Суженая императора - Серина Гэлбрэйт
Шрифт:
Интервал:
Закладка:
Вечером Стефан не появляется в моих покоях, то ли изрядно утомлённый событиями этого дня, то ли, что куда вероятнее, занятый выслушиванием устного отчёта от фрайна Рейни. Я не сомневаюсь, что Блейк слышал беседу Илзе с Марлой. Вряд ли всё это время фрайн Рейни просто деликатно ожидал в сторонке, не для того он с Илзе поехал. И при первой же возможности Блейк обязательно передаст содержание беседы этой государю. Осведомлённость фрайна Рейни освобождает меня от груза мучительных попыток решить, что и как рассказать Стефану, и в то же время я не уверена, что он позволит своей суженой и дальше ворошить это гнездо, всё глубже увязать в болоте подробностей и правды, знать которую мне не стоит. Я и сама думаю, не остановиться ли на уже известном, не принять ли за аксиому участие Элиасов, прямое и косвенное, в произошедшем с Кассианой и Вереной и держаться от них подальше. Фрайн Соррен Элиас кажется достаточно разумным человеком, чтобы не совершать столь вопиющей, непростительной глупости, как убийство матери первенца императора, а его старший брат сосредоточен на делах в Совете и не ищет выгоды в придворных интригах. Да и Мадалин при всём своём желании сохранить статус императорской фаворитки не может быть так рискованно безрассудна. Мне понятны мотивы поступков Кассианы, пусть они мне не близки, но я представляю, что ею двигало, почему она сделала то, что сделала. Однако что естественно для молодой порывистой девушки, попавшей в трудное, отчаянное положение, едва ли приемлемо для женщины возраста и склада Мадалин.

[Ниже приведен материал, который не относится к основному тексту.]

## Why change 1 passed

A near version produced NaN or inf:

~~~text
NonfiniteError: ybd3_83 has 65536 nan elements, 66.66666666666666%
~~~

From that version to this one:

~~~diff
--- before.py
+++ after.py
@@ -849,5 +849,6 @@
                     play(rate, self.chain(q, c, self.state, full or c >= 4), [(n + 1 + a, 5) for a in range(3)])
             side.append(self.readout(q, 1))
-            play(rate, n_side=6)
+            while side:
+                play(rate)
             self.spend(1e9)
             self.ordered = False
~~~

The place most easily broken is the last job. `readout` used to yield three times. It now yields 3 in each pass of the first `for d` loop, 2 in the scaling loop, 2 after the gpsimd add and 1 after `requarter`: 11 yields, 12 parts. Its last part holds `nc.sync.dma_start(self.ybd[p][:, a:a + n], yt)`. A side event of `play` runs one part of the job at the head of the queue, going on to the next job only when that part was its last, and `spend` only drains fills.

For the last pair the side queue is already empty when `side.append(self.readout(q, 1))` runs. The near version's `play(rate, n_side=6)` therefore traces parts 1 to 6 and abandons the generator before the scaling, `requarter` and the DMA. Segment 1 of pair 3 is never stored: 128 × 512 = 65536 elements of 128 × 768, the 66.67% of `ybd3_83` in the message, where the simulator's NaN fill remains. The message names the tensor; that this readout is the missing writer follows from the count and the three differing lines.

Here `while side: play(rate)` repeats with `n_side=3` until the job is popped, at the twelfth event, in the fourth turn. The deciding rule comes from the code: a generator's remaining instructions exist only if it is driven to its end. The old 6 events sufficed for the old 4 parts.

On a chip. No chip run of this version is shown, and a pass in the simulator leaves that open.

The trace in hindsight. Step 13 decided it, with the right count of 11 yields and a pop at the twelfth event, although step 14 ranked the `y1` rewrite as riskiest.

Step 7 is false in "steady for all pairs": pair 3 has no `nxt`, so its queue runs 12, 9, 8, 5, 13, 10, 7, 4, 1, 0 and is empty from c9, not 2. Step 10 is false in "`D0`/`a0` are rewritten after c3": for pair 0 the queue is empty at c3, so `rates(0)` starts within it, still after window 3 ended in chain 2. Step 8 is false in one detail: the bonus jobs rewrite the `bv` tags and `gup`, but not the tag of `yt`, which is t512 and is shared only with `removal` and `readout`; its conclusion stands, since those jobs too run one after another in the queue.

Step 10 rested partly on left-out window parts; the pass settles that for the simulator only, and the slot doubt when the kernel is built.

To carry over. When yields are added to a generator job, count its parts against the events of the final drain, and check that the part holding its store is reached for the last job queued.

Мы со Стефаном встречаемся на утреннем благодарении, а после идём в трапезную, сопровождаемые тянущимся за нами шлейфом придворных. Мы лишь обмениваемся приветствиями перед входом в храм и завтракаем в молчании. Лицо Стефана непроницаемо, на нём застыла маска того наполовину отсутствующего выражения, не значащего ничего в частности, что отличала многих придворных фрайнов и фрайнэ. Я присматриваюсь к людям за ближайшими столами, нахожу Соррена, сидящего подле Шейда. Блейка опять не видно, то ли он предпочитает завтракать у себя когда ему удобно, то ли снова исполняет императорские поручения.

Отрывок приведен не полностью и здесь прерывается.